ECLI:NL:GHSGR:2001:AB1880
Gerechtshof 's-Gravenhage
- Hoger beroep kort geding
- M. Vrij
- A. Welbedacht
- J. Boele
- Rechtspraak.nl
Toegang tot experimenteel geneesmiddel TCH346 voor ALS-patiënt
In deze zaak, die van levensbelang is voor de appellant die lijdt aan de dodelijke ziekte ALS, heeft het Gerechtshof 's-Gravenhage op 31 mei 2001 uitspraak gedaan in hoger beroep. De appellant, vertegenwoordigd door mr. A.H. Vermeulen, heeft een vordering ingesteld tegen de besloten vennootschap Novartis Pharma B.V. en de Staat der Nederlanden, vertegenwoordigd door mr.
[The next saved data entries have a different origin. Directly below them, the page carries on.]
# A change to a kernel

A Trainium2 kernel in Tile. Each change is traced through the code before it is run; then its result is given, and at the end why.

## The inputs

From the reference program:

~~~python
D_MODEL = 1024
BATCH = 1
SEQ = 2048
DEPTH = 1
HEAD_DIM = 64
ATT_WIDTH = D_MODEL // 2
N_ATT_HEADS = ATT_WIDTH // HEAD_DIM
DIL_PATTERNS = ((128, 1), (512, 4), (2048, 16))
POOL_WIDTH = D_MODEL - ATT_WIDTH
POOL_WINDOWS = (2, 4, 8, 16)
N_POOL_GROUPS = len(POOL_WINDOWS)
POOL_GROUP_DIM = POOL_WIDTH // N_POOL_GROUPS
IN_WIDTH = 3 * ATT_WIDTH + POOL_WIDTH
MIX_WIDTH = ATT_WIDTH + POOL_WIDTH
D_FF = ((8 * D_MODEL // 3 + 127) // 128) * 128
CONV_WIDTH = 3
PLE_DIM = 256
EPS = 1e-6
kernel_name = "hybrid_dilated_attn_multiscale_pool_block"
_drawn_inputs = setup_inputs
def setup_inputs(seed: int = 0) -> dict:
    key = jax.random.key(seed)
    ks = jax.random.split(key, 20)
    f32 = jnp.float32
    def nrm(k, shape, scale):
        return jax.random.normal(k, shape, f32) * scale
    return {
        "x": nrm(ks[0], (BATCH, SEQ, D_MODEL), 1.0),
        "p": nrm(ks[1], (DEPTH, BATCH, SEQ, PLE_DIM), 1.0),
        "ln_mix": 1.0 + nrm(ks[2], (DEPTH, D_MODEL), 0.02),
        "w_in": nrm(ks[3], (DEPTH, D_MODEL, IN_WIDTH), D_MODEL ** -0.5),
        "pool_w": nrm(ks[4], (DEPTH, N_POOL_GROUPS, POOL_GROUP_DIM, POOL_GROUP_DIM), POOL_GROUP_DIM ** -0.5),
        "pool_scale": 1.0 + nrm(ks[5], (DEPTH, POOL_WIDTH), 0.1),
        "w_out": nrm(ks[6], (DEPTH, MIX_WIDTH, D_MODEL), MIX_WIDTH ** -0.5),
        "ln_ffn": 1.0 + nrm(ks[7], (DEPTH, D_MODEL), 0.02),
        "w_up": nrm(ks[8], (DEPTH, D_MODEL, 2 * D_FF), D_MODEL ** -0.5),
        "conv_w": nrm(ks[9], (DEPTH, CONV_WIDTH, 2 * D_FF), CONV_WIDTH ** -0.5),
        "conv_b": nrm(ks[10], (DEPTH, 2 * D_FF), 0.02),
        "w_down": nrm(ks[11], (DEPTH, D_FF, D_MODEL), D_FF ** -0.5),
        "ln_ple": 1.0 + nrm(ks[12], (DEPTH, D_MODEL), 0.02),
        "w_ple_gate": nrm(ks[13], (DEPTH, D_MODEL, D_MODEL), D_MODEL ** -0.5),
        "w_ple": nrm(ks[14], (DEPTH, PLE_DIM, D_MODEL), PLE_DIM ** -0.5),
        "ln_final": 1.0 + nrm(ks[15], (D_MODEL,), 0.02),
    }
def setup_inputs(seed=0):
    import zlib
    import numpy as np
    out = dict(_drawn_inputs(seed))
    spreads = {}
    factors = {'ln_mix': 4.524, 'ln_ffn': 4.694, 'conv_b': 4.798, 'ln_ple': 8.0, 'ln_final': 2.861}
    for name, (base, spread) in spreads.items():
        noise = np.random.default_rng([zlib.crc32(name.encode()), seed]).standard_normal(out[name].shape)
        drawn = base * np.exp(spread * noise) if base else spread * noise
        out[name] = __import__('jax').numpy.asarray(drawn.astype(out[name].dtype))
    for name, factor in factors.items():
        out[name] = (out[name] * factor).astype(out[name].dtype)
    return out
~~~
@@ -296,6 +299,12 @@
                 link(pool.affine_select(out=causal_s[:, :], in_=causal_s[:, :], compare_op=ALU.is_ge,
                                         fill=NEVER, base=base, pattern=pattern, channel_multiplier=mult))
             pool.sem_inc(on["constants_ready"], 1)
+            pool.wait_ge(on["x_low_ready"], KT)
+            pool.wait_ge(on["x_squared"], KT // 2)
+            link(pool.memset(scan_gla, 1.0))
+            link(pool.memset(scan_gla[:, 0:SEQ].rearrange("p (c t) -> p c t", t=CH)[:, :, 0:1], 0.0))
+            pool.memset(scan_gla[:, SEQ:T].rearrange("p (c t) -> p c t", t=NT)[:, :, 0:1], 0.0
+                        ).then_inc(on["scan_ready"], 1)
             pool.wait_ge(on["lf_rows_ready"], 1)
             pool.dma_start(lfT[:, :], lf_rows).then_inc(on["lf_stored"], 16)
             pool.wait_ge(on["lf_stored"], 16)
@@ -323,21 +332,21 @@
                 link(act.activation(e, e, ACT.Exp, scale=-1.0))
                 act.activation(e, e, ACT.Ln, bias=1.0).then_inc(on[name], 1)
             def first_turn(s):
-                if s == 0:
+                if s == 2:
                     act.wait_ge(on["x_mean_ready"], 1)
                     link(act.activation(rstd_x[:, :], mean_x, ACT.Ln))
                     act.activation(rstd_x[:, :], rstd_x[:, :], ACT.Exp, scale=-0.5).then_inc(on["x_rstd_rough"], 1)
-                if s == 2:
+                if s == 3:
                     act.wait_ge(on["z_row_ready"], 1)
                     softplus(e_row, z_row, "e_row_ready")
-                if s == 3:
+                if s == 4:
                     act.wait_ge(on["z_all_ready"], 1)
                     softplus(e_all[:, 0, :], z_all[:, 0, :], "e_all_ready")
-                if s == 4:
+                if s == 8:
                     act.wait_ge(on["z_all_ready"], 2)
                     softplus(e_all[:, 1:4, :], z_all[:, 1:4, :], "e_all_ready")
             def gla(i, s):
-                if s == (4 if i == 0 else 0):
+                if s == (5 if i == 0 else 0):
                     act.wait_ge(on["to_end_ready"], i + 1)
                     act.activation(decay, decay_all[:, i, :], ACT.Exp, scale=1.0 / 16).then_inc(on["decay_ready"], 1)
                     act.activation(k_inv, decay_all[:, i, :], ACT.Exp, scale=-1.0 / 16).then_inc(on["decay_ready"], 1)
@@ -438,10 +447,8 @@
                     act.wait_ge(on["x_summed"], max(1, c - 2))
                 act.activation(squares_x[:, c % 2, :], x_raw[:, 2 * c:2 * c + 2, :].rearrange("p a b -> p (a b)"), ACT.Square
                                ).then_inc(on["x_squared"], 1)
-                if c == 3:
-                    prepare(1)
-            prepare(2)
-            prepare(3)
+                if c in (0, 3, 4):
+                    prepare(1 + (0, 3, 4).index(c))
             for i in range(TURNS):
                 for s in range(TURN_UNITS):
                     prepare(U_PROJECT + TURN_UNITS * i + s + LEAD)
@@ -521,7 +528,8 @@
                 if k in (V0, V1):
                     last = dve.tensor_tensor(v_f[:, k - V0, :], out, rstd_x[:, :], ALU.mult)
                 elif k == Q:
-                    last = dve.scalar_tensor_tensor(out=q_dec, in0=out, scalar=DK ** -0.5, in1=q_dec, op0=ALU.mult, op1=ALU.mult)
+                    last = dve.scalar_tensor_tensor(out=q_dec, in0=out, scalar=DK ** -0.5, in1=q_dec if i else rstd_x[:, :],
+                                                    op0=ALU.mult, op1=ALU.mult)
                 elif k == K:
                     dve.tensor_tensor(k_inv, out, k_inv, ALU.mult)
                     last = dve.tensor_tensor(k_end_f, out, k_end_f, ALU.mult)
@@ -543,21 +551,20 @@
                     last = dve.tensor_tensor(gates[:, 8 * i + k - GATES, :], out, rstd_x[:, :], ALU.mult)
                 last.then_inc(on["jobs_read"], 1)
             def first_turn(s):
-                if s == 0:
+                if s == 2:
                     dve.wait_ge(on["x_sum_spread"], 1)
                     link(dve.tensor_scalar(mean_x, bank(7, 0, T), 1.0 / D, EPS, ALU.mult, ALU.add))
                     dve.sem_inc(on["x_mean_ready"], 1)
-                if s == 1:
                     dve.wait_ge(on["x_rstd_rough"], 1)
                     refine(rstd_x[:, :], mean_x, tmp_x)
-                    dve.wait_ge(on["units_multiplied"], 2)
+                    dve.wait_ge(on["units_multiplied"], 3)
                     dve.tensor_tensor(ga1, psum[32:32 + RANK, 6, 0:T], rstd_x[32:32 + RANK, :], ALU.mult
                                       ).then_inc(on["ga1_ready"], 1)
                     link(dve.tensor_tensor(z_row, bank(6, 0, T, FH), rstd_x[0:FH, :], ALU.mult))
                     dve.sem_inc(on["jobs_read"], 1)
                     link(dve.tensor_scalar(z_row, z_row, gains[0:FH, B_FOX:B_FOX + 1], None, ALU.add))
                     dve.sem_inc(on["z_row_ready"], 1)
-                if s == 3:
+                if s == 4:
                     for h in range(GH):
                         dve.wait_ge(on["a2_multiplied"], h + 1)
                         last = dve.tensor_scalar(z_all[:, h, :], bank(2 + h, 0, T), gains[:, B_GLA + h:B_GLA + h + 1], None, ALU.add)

J.G.F.M. Hoffmans, met als doel toegang te verkrijgen tot het experimentele geneesmiddel TCH346. Dit middel, dat zich nog in de onderzoeksfase bevindt, zou mogelijk effectief kunnen zijn tegen ALS, maar is nog niet geregistreerd voor gebruik in Nederland.
De appellant heeft in hoger beroep drie grieven aangevoerd tegen het vonnis van de president van de arrondissementsrechtbank te 's-Gravenhage, die eerder had geoordeeld dat de Staat en Novartis terecht weigerden het middel te verstrekken. Het hof heeft de feiten zoals vastgesteld door de president als uitgangspunt genomen en heeft de argumenten van de appellant, die bereid is de risico's van het gebruik van een niet-geregistreerd middel te aanvaarden, tegen de bezwaren van de Staat en Novartis afgewogen.
Het hof heeft geoordeeld dat de weigering van Novartis en de Staat om het middel te verstrekken terecht is, omdat het verstrekken van TCH346 aan de appellant ook aan andere ALS-patiënten zou moeten worden aangeboden, wat in strijd zou zijn met de Wet op de Geneesmiddelenvoorziening. Het hof heeft ook opgemerkt dat er geen bewijs is geleverd dat de specifieke variant van ALS van de appellant wezenlijk verschilt van andere vormen, en dat de verstrekking van een experimenteel middel aan alle ALS-patiënten de reguliere klinische onderzoeken zou kunnen belemmeren.
Uiteindelijk heeft het hof de grieven van de appellant verworpen en het vonnis van de president bekrachtigd, met veroordeling van de appellant in de kosten van het hoger beroep. Deze uitspraak benadrukt de strikte regulering rondom de verstrekking van niet-geregistreerde geneesmiddelen en de noodzaak van zorgvuldig onderzoek voordat dergelijke middelen aan patiënten worden aangeboden.